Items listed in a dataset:
[Start of section]

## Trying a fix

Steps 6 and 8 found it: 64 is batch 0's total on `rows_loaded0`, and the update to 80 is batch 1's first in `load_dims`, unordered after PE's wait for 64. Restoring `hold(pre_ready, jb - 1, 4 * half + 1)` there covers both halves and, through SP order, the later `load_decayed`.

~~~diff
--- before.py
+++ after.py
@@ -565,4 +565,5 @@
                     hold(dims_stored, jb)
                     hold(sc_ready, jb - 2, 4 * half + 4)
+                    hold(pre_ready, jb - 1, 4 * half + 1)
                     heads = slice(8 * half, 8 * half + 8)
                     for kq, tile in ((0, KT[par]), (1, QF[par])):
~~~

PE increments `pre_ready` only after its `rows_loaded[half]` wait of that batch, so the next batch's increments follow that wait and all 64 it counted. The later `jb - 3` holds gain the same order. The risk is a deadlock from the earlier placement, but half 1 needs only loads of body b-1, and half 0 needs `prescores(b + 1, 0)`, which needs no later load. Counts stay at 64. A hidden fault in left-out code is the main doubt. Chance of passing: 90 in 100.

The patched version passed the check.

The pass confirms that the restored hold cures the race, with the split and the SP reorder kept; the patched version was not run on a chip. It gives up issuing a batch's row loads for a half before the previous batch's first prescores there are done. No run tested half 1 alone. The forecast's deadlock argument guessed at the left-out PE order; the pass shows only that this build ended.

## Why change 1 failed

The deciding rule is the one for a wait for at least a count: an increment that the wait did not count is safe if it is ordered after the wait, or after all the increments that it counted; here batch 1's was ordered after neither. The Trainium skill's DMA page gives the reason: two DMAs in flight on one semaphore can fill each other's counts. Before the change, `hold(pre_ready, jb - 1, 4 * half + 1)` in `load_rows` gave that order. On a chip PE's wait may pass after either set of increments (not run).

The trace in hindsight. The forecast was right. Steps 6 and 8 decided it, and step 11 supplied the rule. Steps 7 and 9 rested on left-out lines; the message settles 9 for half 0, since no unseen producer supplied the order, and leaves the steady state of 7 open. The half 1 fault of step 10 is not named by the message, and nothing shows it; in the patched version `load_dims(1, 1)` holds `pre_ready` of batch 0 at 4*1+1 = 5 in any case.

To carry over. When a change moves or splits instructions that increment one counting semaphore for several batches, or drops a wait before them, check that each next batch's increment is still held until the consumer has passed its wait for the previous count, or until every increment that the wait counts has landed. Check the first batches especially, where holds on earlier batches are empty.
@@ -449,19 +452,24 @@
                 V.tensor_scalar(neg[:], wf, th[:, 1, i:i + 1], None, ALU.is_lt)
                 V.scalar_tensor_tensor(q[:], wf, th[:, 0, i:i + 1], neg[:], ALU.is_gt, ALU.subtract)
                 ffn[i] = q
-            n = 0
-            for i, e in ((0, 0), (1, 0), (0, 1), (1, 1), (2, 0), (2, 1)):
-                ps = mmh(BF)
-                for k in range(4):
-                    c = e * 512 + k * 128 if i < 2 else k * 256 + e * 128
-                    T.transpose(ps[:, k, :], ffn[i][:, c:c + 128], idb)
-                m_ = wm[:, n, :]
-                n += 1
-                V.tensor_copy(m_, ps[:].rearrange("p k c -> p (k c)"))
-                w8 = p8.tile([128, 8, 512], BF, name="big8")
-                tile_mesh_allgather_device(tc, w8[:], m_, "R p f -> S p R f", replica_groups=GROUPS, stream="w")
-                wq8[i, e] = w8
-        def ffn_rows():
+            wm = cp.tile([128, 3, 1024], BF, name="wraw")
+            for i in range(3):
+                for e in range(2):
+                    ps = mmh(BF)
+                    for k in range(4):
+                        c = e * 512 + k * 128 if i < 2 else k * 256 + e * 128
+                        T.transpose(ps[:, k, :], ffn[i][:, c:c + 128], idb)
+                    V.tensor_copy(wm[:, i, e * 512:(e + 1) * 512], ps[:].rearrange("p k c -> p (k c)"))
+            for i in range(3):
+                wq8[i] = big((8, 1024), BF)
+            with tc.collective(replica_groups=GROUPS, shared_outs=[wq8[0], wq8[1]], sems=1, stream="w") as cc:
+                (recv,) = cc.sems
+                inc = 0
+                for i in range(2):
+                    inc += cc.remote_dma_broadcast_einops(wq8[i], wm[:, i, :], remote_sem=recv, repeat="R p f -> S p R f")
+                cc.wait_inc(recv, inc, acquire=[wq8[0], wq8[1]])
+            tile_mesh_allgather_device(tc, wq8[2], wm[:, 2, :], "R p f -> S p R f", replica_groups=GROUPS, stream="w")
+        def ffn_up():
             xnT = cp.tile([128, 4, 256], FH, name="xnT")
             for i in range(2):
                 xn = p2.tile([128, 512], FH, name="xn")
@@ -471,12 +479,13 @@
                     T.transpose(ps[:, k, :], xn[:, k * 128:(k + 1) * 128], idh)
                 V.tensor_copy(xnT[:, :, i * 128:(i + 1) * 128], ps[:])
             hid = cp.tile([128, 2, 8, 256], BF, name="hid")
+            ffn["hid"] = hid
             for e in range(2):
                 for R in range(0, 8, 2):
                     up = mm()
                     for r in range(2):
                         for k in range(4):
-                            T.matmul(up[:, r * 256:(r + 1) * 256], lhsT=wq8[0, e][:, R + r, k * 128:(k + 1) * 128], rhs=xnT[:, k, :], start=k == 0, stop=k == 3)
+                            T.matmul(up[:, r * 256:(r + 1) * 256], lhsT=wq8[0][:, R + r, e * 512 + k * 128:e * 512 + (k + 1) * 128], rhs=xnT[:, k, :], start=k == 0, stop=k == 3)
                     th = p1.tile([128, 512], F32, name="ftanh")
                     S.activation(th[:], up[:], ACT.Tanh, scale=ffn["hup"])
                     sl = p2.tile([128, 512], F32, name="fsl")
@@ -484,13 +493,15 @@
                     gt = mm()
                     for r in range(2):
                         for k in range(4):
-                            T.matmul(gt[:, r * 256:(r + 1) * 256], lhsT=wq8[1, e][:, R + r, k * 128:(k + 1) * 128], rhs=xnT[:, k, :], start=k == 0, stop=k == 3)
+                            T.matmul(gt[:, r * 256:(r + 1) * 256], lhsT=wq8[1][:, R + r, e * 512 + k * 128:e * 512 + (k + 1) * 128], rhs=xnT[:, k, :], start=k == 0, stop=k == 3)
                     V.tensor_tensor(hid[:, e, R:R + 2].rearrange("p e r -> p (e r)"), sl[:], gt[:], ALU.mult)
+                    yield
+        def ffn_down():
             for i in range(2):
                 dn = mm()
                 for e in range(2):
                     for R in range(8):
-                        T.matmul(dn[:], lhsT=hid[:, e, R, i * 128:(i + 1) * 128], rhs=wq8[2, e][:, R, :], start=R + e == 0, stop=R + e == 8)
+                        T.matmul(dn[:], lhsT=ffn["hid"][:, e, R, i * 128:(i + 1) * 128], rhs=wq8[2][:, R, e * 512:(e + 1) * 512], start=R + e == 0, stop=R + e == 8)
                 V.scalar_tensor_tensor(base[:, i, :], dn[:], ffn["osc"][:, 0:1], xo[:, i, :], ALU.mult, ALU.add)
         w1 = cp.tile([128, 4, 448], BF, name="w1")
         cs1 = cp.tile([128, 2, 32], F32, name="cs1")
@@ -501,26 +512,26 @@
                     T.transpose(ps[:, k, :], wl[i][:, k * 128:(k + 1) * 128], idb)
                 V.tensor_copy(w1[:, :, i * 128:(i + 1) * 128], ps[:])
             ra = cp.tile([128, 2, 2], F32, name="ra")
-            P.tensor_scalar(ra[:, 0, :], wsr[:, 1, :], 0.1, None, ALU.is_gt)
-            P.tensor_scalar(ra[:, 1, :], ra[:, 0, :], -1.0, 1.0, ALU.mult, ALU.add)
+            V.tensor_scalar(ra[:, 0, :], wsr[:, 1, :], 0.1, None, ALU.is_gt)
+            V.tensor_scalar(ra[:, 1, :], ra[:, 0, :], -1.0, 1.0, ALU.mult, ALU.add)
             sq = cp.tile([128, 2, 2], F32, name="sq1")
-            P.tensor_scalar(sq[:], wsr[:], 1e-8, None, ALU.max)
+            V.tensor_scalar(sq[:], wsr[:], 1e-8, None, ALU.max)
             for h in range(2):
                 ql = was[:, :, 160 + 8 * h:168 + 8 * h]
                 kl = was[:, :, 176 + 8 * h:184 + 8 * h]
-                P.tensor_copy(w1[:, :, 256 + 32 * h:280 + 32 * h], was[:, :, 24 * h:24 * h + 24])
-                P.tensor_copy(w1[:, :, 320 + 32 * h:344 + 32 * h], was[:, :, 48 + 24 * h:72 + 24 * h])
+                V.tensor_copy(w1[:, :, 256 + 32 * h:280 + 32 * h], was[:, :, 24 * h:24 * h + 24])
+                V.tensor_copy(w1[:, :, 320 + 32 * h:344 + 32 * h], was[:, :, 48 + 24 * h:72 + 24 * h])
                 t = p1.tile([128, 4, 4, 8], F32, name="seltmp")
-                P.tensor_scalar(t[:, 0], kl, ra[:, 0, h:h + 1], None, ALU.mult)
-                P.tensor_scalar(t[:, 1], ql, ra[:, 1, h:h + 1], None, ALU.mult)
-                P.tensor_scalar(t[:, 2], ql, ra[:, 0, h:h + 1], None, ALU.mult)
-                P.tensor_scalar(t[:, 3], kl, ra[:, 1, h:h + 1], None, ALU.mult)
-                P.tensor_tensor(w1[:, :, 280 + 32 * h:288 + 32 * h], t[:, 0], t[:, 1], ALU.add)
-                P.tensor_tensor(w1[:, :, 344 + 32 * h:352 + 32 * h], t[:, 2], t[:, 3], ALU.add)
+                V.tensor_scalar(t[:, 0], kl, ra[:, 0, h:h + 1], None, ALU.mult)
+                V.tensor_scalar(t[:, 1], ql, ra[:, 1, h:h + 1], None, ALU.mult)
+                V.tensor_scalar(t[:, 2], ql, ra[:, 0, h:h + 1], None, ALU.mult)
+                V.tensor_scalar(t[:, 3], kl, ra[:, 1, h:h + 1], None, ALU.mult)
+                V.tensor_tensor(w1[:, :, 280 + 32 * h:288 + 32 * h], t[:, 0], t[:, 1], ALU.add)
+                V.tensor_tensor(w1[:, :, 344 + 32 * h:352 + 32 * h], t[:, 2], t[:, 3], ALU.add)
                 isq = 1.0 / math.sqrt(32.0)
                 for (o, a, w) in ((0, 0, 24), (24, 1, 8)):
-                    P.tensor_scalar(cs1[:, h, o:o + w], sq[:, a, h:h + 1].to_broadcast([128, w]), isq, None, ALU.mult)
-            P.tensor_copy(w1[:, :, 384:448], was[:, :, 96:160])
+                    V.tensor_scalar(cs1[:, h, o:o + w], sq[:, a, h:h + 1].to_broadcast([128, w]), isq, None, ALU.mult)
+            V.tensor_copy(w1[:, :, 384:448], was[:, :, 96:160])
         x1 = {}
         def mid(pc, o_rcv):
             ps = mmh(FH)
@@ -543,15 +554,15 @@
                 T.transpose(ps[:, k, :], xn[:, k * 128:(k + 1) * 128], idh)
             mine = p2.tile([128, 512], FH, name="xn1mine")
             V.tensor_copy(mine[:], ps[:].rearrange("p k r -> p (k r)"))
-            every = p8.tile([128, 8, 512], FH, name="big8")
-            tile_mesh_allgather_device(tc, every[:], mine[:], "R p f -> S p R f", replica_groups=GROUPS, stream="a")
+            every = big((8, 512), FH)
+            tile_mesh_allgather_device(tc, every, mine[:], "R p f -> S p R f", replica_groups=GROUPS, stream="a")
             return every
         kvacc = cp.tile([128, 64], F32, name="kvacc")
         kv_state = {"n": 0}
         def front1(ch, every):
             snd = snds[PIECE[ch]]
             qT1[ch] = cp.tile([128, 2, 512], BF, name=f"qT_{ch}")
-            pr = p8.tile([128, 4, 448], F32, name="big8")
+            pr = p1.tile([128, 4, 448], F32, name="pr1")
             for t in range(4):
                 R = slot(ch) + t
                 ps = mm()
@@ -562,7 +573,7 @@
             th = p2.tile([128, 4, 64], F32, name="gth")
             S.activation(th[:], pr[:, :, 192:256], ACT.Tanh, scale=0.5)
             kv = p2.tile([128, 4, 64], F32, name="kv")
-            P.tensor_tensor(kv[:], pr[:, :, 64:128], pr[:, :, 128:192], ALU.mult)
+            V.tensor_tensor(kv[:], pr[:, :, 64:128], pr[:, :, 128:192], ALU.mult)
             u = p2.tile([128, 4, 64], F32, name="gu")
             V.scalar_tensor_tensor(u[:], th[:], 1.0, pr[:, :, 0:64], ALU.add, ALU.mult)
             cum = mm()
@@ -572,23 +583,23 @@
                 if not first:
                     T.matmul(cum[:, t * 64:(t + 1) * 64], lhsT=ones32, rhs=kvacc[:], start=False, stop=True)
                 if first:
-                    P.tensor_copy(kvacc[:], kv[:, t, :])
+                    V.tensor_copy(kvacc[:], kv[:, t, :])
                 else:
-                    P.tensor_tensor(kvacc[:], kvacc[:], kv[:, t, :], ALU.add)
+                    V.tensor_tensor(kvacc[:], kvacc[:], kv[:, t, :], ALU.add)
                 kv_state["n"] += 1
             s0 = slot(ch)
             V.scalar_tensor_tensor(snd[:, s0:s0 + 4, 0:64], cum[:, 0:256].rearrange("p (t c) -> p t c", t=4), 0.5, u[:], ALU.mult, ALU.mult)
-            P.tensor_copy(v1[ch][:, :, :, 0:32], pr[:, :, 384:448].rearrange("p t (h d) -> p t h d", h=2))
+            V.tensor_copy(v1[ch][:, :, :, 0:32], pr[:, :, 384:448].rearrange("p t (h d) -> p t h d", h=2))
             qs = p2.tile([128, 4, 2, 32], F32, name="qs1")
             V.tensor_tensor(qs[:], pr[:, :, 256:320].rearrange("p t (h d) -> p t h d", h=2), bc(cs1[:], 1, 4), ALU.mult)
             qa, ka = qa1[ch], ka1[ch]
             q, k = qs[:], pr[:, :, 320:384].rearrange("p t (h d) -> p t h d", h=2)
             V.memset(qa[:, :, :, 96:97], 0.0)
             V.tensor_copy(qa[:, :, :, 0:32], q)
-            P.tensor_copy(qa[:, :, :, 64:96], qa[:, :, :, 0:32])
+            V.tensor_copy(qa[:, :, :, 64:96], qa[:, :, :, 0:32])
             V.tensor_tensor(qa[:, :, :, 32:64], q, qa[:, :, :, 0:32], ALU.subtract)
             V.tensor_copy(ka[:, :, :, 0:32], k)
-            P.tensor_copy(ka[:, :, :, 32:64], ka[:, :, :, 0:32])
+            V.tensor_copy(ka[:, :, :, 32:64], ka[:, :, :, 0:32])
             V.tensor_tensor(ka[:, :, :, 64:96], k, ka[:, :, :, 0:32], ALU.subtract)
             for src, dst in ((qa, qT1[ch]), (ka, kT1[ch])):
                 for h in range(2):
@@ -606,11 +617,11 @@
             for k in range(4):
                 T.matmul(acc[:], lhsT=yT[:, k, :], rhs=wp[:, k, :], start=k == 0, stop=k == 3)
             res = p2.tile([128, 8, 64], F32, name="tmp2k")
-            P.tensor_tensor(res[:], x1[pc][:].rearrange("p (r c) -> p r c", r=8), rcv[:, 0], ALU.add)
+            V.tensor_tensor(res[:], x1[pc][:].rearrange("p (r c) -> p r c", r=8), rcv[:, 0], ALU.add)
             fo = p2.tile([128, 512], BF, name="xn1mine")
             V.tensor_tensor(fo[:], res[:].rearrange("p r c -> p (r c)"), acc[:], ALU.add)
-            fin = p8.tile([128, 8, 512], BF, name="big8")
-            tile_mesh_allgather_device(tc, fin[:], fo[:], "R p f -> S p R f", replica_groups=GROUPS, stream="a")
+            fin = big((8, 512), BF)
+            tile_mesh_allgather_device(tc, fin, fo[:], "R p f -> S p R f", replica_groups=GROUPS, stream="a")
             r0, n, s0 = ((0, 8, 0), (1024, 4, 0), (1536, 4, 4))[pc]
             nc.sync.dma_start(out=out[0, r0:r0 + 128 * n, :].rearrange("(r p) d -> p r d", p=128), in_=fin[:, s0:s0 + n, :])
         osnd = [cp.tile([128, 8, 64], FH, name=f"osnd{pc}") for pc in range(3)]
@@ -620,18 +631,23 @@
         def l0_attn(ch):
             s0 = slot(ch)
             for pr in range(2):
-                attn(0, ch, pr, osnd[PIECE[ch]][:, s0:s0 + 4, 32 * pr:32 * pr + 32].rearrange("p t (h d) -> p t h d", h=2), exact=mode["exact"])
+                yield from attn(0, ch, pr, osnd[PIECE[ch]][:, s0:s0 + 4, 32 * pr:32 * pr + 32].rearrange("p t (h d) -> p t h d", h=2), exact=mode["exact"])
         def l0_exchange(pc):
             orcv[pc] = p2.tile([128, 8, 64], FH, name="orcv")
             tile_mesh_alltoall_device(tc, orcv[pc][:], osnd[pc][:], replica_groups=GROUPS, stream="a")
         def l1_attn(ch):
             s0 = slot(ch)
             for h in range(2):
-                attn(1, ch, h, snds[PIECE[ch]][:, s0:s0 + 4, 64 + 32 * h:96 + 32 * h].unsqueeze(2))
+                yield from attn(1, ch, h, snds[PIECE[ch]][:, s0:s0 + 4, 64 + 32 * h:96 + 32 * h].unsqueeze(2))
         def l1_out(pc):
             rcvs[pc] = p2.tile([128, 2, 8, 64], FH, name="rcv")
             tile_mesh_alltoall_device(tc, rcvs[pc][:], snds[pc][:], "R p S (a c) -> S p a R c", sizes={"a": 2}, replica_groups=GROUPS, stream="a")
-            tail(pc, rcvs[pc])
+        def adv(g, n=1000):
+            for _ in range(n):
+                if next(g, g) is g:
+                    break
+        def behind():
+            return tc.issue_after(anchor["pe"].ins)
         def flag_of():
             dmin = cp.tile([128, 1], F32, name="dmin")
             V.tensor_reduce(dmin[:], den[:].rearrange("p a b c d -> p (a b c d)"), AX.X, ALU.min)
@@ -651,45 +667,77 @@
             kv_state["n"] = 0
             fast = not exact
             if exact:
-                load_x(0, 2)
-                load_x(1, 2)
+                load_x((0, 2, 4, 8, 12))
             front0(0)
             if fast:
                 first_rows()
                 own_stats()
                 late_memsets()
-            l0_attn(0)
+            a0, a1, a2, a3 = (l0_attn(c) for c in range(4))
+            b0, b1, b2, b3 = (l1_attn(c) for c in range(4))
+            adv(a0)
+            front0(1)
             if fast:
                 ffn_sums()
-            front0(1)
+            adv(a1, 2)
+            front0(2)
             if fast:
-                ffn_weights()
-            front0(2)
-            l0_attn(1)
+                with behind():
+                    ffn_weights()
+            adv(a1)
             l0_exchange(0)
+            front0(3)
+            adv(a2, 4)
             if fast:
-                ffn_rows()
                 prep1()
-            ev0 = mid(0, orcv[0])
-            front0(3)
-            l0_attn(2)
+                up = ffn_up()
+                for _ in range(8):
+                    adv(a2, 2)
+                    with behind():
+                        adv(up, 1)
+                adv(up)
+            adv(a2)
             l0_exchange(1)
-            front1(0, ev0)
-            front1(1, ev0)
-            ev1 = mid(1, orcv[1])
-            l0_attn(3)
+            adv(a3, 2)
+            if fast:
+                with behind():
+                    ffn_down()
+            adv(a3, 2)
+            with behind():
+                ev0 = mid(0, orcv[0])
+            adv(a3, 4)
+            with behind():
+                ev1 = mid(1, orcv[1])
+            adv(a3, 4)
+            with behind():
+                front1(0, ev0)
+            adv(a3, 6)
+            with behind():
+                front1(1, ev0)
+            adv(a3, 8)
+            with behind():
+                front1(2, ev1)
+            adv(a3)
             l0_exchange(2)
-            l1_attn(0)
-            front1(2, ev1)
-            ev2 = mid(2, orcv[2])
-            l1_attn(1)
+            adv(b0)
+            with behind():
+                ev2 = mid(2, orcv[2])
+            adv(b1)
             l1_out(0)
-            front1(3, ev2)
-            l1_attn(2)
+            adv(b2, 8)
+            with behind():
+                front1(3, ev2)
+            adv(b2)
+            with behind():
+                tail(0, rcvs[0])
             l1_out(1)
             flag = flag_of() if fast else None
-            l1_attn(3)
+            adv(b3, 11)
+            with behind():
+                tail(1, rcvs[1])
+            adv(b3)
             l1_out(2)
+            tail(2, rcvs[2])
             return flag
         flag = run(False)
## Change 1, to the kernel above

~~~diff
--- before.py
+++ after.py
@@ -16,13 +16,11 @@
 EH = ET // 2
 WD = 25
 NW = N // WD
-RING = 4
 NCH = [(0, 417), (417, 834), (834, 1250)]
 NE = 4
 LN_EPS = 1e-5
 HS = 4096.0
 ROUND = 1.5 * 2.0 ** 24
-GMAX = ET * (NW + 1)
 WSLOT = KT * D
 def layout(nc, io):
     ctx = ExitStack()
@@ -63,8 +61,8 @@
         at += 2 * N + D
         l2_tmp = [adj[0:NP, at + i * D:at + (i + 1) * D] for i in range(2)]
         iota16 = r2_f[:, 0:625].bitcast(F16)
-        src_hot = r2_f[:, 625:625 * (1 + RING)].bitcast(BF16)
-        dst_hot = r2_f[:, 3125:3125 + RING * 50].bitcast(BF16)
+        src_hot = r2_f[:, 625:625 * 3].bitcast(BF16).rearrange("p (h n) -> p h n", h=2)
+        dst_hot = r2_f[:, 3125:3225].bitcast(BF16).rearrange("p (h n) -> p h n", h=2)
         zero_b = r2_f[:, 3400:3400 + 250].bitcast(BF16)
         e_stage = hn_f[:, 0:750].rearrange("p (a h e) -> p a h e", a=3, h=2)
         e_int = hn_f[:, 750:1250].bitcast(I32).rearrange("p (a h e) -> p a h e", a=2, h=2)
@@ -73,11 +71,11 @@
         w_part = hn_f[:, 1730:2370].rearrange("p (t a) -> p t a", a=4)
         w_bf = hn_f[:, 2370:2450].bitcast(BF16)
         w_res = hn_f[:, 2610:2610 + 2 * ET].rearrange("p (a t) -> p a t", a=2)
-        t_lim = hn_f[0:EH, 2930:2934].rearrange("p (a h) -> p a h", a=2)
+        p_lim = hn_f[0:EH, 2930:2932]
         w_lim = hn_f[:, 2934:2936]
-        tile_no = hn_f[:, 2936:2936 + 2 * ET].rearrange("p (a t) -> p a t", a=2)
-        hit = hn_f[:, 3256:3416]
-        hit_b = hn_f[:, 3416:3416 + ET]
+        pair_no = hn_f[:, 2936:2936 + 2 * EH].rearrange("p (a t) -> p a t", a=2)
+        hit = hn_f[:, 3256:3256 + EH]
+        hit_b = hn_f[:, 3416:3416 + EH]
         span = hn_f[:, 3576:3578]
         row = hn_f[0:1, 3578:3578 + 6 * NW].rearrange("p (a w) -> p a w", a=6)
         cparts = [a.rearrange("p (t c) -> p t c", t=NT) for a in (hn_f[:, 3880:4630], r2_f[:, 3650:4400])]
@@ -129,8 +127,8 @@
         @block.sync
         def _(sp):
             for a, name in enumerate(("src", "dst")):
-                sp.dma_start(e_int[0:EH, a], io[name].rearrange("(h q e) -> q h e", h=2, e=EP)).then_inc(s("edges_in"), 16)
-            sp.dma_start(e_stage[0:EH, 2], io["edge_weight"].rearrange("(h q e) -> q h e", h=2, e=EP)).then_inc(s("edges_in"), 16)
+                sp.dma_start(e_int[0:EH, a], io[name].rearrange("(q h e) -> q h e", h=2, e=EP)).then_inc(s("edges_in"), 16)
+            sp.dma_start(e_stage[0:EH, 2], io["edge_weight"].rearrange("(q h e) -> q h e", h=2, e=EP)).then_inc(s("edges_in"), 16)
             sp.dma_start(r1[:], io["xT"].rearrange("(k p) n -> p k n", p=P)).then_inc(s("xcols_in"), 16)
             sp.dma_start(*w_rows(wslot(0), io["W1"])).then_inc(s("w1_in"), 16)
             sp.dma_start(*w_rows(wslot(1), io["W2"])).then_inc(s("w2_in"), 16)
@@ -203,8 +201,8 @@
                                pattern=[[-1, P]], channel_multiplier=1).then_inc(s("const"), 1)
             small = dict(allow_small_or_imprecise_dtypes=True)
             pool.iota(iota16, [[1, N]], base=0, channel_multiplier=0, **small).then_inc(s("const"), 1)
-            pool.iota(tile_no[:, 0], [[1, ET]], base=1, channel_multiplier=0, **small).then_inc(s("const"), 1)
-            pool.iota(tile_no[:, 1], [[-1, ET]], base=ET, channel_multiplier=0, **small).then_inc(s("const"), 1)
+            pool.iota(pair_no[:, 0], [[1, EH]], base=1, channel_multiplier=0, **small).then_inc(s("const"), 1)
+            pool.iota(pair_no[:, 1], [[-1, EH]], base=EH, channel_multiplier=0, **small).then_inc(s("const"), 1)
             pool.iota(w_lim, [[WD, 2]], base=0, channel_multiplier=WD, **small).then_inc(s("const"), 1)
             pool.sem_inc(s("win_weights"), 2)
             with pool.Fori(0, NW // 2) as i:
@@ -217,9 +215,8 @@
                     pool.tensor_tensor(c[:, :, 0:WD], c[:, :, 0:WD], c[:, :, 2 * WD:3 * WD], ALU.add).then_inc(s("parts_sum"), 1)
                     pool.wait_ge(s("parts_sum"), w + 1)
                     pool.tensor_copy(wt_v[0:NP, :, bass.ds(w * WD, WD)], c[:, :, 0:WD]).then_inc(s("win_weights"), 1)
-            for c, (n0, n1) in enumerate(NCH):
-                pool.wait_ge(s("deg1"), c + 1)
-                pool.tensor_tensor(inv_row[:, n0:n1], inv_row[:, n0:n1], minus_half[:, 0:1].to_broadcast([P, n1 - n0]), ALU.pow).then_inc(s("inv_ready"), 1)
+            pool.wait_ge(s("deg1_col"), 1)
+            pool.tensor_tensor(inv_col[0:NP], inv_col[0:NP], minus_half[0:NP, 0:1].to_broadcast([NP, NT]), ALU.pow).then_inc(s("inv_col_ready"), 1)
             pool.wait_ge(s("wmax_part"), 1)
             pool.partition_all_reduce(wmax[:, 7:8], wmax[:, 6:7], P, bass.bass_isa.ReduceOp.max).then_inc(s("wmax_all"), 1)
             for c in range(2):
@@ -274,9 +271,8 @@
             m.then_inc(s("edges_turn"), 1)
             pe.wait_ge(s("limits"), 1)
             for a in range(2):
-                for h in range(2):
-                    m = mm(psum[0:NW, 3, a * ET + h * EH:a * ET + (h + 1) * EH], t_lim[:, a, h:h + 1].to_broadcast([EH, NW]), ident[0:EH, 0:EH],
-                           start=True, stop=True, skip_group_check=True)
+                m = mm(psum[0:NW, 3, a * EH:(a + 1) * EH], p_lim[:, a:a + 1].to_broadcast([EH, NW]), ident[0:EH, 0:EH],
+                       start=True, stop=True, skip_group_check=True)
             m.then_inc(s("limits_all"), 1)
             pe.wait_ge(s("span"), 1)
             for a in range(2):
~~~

[End of section]

Task to complete -
A single number is the answer: how many lines in the records above contain the word "tail".

Your solution -
4